月の世界
「博多湾を一望する三十七階のスカイガーデン。遠くを渡る船や能古島
(のこのしま)に沈む夕日、そして百道の夜景。毎日違う眺望を鳥のよう
に自由に眺めるうちに心までおおらかに解き放たれていくようです。」
これは福岡に建築中のマンションのパンフレットである。
タイトルは「日々変わる博多湾と島々の景色を鳥の目で眺める毎日」となっている。
このコピーライター氏の目にも、この高層マンションに住む人は人類から鳥類へ進化したものと受け取られているようだ。

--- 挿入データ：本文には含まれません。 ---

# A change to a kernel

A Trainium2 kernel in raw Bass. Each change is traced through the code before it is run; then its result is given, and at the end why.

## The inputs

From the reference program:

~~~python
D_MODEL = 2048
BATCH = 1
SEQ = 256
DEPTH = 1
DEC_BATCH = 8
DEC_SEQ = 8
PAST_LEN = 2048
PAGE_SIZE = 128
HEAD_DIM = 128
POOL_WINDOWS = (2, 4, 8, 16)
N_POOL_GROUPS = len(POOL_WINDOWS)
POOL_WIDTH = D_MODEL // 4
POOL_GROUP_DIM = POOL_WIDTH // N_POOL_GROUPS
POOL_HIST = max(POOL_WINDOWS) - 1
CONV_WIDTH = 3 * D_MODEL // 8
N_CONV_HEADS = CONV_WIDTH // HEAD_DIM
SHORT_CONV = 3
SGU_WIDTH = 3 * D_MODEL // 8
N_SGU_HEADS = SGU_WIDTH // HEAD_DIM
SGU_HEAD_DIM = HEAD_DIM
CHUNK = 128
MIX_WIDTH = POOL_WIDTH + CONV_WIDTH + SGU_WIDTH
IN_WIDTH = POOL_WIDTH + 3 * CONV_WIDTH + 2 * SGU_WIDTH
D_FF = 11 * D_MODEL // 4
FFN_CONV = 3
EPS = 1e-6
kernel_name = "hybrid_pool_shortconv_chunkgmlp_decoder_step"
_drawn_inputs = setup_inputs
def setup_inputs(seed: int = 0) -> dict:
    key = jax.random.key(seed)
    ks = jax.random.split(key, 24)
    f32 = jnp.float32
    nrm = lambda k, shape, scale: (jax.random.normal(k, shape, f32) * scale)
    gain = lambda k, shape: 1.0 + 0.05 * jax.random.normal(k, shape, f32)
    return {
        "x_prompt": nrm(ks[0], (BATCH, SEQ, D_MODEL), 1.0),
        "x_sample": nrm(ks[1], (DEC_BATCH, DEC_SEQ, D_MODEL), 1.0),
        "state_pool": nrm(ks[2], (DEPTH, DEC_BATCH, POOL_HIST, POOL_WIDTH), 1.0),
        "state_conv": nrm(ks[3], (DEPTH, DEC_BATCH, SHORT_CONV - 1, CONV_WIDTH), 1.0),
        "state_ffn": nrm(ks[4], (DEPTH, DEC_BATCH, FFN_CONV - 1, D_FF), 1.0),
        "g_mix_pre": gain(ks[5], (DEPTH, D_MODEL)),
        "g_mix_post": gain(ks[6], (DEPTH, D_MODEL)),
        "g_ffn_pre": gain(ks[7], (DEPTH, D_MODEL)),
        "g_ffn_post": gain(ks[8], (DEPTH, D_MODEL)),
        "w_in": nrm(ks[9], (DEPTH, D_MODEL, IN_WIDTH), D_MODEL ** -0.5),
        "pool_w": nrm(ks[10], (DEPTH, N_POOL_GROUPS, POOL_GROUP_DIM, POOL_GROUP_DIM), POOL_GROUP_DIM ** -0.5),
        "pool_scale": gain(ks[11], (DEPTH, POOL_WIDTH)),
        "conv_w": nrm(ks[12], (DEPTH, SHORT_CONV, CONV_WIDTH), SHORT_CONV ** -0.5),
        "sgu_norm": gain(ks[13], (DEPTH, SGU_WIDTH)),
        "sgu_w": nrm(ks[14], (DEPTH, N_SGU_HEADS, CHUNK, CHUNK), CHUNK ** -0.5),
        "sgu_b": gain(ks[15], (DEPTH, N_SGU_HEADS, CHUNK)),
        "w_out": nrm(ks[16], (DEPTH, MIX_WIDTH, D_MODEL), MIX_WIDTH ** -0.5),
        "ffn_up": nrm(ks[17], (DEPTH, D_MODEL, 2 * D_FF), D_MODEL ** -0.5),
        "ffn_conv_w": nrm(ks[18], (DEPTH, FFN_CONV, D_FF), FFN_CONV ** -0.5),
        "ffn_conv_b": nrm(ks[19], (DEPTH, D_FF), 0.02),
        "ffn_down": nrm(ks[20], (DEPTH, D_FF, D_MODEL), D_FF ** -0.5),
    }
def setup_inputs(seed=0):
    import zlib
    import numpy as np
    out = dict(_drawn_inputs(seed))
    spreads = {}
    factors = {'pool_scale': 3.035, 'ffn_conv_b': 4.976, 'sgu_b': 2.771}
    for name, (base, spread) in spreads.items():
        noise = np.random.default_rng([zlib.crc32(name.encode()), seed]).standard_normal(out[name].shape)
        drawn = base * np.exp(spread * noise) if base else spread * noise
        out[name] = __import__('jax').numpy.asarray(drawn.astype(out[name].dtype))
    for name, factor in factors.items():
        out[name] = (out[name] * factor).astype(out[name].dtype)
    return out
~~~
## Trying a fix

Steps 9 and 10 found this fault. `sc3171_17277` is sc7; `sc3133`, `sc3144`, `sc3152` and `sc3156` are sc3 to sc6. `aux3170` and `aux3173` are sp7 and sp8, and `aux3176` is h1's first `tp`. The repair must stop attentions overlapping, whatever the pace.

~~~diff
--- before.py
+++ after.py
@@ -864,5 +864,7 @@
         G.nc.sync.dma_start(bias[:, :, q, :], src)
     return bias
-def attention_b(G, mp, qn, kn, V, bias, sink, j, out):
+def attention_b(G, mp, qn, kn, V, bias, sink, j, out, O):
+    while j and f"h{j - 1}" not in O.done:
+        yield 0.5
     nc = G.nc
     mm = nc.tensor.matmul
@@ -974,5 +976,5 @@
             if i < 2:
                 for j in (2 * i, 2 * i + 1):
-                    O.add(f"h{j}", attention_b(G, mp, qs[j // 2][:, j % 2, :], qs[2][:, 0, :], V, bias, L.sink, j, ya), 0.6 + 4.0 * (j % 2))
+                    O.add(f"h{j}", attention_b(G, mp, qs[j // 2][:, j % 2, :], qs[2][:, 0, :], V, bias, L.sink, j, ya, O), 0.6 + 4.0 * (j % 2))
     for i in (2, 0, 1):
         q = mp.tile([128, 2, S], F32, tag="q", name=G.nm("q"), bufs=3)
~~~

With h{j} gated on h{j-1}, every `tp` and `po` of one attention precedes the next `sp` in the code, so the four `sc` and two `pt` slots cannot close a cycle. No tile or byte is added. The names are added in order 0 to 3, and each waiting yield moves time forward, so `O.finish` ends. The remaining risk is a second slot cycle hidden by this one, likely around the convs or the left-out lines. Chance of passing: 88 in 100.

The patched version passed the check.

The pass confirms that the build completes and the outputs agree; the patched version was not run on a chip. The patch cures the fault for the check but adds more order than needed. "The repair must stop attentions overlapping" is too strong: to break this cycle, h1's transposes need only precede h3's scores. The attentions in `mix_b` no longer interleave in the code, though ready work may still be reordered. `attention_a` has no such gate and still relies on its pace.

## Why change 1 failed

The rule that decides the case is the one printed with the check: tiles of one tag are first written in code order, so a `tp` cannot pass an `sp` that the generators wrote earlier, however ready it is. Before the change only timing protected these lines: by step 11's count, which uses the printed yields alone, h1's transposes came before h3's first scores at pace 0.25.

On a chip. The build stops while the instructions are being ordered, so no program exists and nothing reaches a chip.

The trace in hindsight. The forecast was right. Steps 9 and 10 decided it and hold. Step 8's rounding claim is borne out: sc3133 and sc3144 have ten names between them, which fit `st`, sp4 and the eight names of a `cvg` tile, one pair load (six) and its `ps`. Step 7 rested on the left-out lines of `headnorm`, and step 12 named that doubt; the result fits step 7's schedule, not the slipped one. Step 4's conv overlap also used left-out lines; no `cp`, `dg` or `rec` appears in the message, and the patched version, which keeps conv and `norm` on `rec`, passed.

遠い未来、人は鳥のように翼を持つようになるのかも知れない。
この主役たる三棟の超高層マンションは、三角形の各頂点部分に配置され並び立つ計画だ。見ようによっては、スペインのサグラダ・ファミリアを思わせるペンシル状の縦長のビルが中空に並び立つ様がCGの画面でリアルに再現されている。
更に、コピーライター氏は歌うように続ける。
「アイランドタワースカイクラブ。この優美で斬新なスタイルは、高層階でも自然を身近に感じることの出来る住まい、どの住戸も開放感溢れる眺めを楽しめる空間を実現するためにたどりついた先端的建築技術の結論。」だそうだ。尚更に「人間と自然がおたがいを尊重し合い、共に生きて行こうという試みを模索しながら、二十一世紀のあるべき街づくりに挑戦する地、アイランドシティー。」と続ける。
そうして、このマンション群には四百九戸の住まいが誕生するのだという。
パンフレットを子細に見ると、中空の庭と呼して、三・十五・二十六・三十六の各階にスカイガーデンなるお盆状の広場がこの三棟のビルを結んで配置されている。
この頃出現する大型台風に晒されたら、各ガーデンの二十本ばかりの小経木は吹き飛ばされそうに思えるが、どうなのだろうか。
ともあれ、この各ガーデンには各々それらしき命名がなされており「大地の庭」「爽風の庭」「悠景の庭」「清光の庭」とある。
しかし、サッカー、野球はきっとご法度に違いない。こぼれ落ちた「球」は、一変、危険球となる恐れがあるため、子供には躾が必要となる。そう言えば、鳥はサッカーも野球もしないので心配はいらないのかも。